- A maioria dos nove juízes do Supremo dos EUA mostrou dúvidas sobre a legalidade da ordem de Trump para negar a cidadania por nascimento aos filhos de imigrantes sem papéis, potencialmente afetando mais de 250 mil bebês por ano.
- A norma nunca entrou em vigor, pois já foi freada por tribunais inferiores; a audiência contou com a participação do presidente.
- O presidente do tribunal, John Roberts, e os conservadores Brett Kavanaugh e Neil Gorsuch demonstraram ceticismo, com Roberts chamando os argumentos da Administração de “muito peculiares” e dizendo que “um mundo novo, mas a Constituição continua a mesma”.
- O caso circula em torno da Décima quarta Emenda e da expressão “sujeita à jurisdição”, com Wong Kim Ark sendo citado nos debates.
- Trump criticou juízes em redes sociais; sua presença na sessão é inédita; a decisão deve sair em cerca de três meses.
O Tribunal Federal dos Estados Unidos iniciou a fase de oralidade sobre a ordem de Donald Trump que visa restringir a cidadania por nascimento. Nove ministros, com maioria conservadora, ouviram argumentos sobre a legalidade da medida anunciada no início do segundo mandato presidencial. O objetivo é negar cidadania aos filhos de imigrantes sem documentação e de visitantes temporários. A decisão pode afetar centenas de milhares de bebês.

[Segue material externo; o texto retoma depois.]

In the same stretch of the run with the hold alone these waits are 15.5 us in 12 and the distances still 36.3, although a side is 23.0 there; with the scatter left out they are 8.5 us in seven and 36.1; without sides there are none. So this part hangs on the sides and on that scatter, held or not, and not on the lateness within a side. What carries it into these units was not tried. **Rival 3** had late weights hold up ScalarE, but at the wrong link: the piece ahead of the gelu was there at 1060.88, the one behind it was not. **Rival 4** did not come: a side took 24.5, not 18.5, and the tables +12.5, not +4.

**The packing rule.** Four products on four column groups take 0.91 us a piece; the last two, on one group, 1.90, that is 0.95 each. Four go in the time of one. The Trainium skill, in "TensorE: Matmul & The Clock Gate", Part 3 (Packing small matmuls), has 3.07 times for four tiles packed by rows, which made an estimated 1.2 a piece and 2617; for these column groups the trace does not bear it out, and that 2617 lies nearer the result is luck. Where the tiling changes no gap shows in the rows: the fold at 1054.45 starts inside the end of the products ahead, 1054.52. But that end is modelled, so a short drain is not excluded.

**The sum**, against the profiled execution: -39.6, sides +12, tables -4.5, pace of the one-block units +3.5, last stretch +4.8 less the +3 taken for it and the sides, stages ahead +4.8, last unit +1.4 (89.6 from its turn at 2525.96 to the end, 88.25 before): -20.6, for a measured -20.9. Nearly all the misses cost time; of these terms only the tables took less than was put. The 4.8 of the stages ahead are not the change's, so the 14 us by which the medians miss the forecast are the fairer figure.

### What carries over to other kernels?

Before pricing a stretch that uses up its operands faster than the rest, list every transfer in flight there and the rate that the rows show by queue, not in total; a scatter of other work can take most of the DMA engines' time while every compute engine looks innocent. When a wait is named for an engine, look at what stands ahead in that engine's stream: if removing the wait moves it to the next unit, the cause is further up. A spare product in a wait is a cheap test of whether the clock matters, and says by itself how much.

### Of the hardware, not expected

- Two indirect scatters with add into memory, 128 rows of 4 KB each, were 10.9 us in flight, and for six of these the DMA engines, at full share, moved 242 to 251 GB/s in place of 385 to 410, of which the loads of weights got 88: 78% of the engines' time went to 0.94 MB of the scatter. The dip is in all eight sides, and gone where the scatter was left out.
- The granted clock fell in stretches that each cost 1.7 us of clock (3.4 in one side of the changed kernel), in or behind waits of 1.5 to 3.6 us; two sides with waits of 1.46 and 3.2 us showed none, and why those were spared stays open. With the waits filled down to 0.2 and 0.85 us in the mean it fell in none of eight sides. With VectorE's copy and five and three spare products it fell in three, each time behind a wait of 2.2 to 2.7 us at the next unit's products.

O presidente do tribunal, John Roberts, e os ministros conservadores Kavanaugh e Gorsuch demonstraram ceticismo quanto à norma. Juntaram-se aos três magistrados de orientação progressista para questionar o governo, em uma audiência que pode resultar em decisão contrária aos interesses da Casa Branca. A defesa sustenta que a emenda Constitucional precisa ser reinterpretada.
Donald Trump acompanhou a sessão no plenário do Supremo, permanecendo até o fim dos argumentos do procurador-geral. Após a audiência, externou críticas pela rede social Truth, afirmando que a cidadania por nascimento envolve crianças de determinadas origens; o acaso de não estar em vigor é ressaltado por tribunais inferiores.
Ponto central da disputa: o texto da Décimaquarta Emenda
A lei questionada baseia-se na ideia de que quem nasce nos EUA está sujeito à jurisdição do país. Poderes públicos já interpretaram esse conceito de forma ampla por mais de 150 anos, abrangendo quase todas as crianças nascidas no território, com exceção de diplomatas e forças invasoras.
O procurador-geral John Sauer defende que a expressão sujeita à jurisdição permite exceções, para evitar turismo de nacionalidade e usos parecidos. Junto a isso, argumenta que a casa legislativa ratificou preservando o consenso histórico sobre a cidadania por nascimento.
Históricos e precedentes em jogo
Entre os precedentes citados estão casos como Wong Kim Ark, de 1898, que reconheceu a cidadania a imigrantes nascidos em solo americano. A oposição aponta que a interpretação da legislação de 1952 pode reproduzir a leitura de 1868, desconsiderando mudanças migratórias. A corte analisa como combinar texto e contexto histórico.